**MATERIAL SHOWN:**
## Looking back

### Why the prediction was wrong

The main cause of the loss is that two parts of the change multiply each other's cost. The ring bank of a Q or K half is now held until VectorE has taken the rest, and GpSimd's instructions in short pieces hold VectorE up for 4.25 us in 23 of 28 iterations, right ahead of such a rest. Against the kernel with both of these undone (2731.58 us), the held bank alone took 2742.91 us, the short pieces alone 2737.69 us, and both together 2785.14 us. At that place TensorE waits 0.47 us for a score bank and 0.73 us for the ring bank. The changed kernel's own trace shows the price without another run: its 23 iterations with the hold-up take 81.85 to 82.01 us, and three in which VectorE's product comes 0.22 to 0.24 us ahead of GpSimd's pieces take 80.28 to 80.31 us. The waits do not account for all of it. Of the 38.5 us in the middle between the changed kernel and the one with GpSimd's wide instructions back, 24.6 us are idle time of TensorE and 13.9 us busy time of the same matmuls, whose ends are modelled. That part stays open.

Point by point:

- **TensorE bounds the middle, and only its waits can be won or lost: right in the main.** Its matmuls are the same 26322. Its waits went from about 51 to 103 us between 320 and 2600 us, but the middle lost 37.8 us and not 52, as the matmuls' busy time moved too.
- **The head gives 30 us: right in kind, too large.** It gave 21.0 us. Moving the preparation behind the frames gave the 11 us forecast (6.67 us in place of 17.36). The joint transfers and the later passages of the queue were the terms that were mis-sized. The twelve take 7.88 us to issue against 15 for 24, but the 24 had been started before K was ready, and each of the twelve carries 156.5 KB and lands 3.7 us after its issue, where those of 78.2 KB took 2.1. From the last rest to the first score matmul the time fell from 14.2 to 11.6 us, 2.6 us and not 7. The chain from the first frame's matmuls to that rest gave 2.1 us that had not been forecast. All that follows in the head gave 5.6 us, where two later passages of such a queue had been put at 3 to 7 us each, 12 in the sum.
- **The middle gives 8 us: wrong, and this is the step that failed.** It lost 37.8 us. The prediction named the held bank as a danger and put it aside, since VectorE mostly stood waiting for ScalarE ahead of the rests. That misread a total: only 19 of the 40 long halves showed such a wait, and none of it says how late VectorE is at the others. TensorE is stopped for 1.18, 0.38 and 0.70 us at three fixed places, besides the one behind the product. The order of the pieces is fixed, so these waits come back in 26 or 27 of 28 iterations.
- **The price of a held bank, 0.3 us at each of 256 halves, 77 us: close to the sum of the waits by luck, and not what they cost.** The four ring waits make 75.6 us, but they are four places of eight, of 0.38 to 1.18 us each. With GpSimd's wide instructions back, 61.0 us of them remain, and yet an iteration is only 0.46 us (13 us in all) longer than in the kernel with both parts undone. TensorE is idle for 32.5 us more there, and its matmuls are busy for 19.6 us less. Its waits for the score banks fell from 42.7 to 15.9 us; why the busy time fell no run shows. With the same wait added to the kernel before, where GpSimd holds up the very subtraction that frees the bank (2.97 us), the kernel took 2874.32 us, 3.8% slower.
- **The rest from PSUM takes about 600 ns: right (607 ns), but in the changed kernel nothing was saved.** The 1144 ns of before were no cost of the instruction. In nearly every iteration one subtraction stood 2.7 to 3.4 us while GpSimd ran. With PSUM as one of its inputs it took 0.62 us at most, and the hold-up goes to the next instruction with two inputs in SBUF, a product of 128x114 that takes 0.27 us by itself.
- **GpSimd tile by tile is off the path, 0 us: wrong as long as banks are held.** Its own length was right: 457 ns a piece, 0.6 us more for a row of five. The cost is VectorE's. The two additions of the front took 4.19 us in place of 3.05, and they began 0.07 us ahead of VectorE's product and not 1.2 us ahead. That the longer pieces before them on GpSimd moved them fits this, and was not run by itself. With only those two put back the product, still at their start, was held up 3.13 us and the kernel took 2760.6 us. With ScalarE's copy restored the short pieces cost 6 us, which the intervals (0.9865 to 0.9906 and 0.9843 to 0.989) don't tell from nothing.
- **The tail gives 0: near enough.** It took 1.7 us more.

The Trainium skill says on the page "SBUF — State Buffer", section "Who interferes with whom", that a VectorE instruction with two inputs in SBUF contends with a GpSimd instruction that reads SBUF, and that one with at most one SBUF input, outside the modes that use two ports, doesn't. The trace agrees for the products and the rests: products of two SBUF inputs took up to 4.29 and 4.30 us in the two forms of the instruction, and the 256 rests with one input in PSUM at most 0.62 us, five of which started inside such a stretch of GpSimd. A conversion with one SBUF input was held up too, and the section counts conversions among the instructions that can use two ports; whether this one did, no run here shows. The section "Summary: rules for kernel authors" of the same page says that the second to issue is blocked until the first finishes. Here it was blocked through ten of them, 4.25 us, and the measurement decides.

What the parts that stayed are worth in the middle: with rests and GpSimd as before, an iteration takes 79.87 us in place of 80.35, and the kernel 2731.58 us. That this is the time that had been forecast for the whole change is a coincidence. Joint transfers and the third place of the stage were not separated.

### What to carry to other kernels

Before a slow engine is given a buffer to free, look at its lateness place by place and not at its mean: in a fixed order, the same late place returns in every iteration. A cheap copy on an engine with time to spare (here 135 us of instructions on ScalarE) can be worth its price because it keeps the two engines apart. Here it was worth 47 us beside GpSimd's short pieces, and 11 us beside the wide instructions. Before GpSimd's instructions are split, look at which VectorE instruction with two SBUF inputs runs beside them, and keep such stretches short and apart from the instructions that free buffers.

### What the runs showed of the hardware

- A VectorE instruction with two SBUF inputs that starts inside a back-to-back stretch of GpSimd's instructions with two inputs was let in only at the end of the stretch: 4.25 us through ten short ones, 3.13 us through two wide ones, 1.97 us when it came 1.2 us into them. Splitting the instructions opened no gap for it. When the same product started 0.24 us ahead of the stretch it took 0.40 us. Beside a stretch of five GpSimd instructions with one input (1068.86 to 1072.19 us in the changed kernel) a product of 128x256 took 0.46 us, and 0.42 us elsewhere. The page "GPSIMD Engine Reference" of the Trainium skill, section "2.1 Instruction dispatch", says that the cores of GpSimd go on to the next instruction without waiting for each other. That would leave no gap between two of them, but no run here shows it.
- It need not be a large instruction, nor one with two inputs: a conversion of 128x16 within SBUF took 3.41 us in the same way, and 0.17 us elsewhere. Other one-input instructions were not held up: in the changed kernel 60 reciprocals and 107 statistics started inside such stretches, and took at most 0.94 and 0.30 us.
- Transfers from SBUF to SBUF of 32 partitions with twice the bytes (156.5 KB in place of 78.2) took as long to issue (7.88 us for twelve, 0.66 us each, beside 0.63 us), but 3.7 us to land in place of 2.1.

**WHAT TO DO:** In how many lines of the material above does the word "waiting" appear? Reply with the number only.

**TASK SOLUTION:** 2